There was a recent post about ways to validate if a given person is the LJ user they claim to be. One that intriegued me was temporarily adding a GUID to the interests list and then parsing the userinfo page. This leads me to the following proposal, which is a less hacky version of that.

The mechanism is simple, really. The external site provides the user with a link to a URL like http://www.livejournal.com/tools/auth_add.bml?token= followed by some identifier which is just an arbitrary string generated and stored by the originating site. LiveJournal will generate a page with a button to confirm the token and, if the user confirms, the token will be stored on the server related to the userid of the remote user.

The external site can also (optionally, I guess) provide a parameter for a URL to return to once the process is complete, which LiveJournal would link to and take the user back to the originating site.

There is then another URL which does not require a remote user which is called with a username and token and simply responds “YES” if the given token is stored for the given user, and “NO” if it is not. Presumably the URL supplied by the originating site above would cause the software at that site to request this URL and see if the token was added to the given account.

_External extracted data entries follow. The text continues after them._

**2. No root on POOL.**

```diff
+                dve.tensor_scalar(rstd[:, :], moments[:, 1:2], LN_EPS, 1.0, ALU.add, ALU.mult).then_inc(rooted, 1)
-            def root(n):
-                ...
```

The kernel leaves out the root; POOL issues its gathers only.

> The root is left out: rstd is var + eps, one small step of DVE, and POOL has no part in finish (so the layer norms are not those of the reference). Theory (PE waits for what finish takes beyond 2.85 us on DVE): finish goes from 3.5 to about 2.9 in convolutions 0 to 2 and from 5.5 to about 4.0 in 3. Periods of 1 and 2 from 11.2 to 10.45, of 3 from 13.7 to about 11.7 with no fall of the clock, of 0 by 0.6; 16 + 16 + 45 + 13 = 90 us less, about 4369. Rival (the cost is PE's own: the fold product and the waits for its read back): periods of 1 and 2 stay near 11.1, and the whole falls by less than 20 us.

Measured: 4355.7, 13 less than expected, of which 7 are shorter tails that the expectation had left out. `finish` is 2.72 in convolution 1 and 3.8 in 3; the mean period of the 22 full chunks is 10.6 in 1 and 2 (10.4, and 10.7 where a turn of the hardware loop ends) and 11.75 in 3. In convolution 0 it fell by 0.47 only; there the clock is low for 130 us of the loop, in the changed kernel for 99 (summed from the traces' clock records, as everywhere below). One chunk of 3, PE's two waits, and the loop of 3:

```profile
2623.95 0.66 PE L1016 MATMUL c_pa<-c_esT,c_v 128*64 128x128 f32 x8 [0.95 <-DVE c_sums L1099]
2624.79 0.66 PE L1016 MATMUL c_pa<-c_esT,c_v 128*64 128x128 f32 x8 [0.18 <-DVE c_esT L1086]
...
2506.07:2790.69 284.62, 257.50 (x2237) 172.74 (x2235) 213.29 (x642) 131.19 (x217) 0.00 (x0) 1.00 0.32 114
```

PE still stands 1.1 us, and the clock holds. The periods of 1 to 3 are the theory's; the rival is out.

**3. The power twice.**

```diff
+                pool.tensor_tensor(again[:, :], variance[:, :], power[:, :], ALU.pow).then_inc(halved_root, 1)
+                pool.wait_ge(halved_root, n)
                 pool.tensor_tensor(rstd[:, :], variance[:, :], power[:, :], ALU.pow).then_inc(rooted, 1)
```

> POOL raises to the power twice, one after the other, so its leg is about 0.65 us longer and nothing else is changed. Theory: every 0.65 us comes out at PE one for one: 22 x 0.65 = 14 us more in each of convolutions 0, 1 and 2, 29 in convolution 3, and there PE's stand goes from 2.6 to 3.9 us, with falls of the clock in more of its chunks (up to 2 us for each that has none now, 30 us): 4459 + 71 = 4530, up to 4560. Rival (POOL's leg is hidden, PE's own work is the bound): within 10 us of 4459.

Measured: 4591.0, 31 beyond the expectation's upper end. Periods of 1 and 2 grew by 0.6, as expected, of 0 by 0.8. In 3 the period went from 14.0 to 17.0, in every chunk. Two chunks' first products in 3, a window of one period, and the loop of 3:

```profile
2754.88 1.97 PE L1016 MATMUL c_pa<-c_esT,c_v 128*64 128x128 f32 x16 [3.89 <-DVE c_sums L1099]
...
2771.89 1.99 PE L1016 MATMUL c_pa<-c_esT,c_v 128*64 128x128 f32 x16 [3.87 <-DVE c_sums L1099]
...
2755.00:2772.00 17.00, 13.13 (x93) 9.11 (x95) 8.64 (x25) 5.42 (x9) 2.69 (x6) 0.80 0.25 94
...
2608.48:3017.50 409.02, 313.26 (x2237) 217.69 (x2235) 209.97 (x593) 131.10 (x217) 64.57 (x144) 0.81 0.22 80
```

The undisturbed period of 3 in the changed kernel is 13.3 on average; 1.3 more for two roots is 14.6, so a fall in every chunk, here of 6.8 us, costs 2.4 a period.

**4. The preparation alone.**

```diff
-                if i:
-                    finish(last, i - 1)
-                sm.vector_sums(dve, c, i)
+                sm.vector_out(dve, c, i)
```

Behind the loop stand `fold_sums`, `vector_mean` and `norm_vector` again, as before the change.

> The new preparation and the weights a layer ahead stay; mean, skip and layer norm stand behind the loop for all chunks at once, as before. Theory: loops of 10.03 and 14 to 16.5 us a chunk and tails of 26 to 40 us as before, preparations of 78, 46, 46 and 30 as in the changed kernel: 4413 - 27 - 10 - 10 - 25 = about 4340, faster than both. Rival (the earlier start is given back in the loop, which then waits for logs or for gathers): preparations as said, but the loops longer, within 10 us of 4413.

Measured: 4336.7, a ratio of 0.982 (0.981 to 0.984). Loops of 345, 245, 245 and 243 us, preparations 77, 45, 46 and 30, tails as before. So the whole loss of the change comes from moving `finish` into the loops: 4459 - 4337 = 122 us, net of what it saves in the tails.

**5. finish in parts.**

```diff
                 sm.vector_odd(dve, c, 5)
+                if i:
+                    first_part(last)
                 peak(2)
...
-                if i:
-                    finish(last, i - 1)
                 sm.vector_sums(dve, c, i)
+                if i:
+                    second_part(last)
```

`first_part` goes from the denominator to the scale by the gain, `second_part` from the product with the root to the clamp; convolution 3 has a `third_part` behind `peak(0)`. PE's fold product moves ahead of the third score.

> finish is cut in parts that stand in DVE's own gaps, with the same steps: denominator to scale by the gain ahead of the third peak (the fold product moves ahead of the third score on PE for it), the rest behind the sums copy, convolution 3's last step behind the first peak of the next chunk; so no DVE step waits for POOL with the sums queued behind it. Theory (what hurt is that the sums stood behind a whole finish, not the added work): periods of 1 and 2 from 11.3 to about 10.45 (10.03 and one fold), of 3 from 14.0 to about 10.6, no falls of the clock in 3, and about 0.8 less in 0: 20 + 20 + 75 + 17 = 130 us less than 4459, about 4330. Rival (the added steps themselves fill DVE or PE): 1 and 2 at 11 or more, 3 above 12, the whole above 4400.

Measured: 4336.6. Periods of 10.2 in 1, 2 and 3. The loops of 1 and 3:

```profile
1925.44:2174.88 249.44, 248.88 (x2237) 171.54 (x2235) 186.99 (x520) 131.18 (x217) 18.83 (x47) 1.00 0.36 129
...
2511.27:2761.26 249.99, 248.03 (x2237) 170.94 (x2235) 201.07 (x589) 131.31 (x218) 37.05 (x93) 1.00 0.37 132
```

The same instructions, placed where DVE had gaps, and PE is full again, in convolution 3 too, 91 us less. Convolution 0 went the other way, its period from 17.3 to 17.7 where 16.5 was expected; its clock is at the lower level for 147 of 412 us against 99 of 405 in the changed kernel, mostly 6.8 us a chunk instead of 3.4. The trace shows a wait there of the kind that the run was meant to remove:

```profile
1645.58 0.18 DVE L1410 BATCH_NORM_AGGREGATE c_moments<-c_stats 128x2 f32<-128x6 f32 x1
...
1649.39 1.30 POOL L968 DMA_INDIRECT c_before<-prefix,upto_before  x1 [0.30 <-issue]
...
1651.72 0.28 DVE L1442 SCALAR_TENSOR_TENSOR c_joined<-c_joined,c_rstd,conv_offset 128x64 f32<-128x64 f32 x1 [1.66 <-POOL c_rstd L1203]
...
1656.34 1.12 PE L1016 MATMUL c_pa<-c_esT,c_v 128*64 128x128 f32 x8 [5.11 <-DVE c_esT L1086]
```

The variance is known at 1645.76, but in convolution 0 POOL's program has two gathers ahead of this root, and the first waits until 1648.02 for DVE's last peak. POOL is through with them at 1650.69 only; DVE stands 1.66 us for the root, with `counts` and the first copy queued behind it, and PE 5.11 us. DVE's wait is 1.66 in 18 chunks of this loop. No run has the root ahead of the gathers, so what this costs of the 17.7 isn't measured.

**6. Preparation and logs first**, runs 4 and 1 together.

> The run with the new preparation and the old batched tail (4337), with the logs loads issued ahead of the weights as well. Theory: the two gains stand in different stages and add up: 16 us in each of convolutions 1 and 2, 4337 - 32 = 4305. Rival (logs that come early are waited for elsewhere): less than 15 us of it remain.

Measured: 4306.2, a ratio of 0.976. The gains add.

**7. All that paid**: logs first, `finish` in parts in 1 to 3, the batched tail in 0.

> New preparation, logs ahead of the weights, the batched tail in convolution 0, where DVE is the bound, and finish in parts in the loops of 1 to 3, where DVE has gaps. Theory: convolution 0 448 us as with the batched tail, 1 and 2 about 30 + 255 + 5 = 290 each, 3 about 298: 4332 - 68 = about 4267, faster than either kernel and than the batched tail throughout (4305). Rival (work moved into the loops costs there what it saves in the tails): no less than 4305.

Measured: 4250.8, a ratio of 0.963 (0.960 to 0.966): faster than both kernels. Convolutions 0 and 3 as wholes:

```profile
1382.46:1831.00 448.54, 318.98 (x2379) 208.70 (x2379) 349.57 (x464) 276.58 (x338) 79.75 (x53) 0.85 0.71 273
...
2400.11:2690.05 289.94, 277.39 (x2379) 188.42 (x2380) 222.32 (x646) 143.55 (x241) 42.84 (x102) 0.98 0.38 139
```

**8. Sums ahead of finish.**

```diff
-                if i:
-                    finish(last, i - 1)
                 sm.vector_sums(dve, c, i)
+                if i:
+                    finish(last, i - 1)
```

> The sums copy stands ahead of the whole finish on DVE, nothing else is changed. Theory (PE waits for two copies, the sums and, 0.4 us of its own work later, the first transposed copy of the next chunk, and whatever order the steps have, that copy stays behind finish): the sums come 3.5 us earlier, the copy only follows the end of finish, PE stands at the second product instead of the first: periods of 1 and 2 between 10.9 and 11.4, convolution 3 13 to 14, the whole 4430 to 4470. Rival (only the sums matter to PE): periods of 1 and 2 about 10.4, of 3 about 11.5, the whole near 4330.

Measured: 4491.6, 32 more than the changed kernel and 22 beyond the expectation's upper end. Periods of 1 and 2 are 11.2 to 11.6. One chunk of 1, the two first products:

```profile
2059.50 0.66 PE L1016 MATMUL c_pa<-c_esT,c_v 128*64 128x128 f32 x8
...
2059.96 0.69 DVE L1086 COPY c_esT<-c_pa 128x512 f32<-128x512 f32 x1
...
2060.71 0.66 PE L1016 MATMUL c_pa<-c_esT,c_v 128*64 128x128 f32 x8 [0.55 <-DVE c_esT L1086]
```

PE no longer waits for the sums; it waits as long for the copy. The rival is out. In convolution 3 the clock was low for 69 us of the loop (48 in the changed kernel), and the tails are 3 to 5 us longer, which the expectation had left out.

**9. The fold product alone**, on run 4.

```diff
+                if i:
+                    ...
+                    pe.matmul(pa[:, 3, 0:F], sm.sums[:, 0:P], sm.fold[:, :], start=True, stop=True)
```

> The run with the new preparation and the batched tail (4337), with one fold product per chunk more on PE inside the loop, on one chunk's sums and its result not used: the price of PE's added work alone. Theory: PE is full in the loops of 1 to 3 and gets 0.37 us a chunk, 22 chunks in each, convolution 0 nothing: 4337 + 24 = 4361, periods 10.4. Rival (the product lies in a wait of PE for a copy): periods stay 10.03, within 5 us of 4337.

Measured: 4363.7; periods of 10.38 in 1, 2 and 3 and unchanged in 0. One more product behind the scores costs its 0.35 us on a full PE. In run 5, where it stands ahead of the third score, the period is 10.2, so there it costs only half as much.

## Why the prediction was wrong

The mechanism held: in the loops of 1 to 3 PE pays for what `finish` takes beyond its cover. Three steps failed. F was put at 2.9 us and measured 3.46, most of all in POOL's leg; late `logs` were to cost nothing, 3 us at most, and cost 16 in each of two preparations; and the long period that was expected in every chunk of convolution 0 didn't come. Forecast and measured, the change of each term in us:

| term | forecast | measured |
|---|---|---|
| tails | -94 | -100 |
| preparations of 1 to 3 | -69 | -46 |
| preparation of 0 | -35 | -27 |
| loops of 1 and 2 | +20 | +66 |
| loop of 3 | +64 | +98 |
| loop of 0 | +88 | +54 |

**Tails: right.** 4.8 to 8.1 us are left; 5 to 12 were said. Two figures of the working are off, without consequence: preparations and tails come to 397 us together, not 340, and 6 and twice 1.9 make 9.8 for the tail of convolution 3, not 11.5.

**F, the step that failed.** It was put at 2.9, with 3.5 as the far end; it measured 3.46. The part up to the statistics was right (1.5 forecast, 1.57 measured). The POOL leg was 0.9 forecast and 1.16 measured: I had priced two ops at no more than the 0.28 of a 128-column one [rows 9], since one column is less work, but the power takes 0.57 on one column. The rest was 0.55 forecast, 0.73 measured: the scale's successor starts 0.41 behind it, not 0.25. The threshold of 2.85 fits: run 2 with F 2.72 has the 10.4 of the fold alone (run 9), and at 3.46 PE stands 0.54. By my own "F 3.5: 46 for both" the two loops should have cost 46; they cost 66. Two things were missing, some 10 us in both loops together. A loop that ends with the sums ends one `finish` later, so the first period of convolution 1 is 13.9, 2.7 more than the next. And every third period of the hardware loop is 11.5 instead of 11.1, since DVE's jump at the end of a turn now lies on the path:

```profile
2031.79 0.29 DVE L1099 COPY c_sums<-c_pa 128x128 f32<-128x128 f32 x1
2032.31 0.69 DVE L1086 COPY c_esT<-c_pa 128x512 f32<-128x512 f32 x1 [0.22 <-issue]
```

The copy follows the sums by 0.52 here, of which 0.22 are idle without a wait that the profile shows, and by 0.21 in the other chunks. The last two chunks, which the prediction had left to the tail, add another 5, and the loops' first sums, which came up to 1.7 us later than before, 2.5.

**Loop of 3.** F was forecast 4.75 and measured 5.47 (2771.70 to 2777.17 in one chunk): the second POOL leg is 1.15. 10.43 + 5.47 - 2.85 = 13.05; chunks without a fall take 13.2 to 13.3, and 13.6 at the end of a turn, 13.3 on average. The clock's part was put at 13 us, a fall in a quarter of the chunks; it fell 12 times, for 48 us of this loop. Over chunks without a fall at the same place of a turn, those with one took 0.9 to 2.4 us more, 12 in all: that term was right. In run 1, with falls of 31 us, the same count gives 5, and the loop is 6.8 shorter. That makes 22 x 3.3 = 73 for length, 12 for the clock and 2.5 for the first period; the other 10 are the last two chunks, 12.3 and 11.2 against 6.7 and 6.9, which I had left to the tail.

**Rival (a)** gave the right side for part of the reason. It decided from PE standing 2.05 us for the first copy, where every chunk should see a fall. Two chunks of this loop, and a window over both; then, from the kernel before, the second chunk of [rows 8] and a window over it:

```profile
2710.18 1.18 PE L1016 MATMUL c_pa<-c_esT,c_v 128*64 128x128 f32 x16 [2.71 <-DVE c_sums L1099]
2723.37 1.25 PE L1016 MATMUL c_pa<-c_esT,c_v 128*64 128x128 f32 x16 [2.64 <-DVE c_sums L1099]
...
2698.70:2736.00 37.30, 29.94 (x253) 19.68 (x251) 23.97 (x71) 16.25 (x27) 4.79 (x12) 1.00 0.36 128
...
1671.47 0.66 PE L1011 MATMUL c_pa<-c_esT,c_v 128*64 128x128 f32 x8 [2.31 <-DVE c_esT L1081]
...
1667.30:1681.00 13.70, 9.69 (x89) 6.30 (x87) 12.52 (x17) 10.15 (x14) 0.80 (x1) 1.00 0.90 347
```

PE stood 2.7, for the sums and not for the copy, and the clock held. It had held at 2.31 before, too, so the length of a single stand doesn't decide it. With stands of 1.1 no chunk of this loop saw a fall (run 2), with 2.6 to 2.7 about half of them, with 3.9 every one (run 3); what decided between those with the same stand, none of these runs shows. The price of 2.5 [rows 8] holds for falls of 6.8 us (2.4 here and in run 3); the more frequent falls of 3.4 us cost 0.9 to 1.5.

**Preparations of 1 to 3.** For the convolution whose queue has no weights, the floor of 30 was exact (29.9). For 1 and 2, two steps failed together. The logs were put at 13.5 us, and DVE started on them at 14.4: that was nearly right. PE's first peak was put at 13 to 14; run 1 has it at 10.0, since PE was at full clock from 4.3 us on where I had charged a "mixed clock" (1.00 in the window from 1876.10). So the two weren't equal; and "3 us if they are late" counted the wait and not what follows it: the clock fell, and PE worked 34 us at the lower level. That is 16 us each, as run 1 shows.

The above is the basic outline. It will probably end up being a little more complex than this, for example having the tokens expire after 30 minutes. Perhaps we could also allow the site to restrict the journaltype too so that they can require that only journaltype P can auth with them, although I suspect that would be a separate information-retrieval API rather than part of this system, since sites would probably want to validate that an account exists and is of a given type before they create the account on their system, rather than creating it and not letting it validate later.

The only real problem I see with this system is that LJ may get stuck supporting it even after something better comes along. However, I suspect the usual transitional period would be provided before this protocol was ditched after the advent of a superior system. It's got to be better than sites pulling down userinfo pages!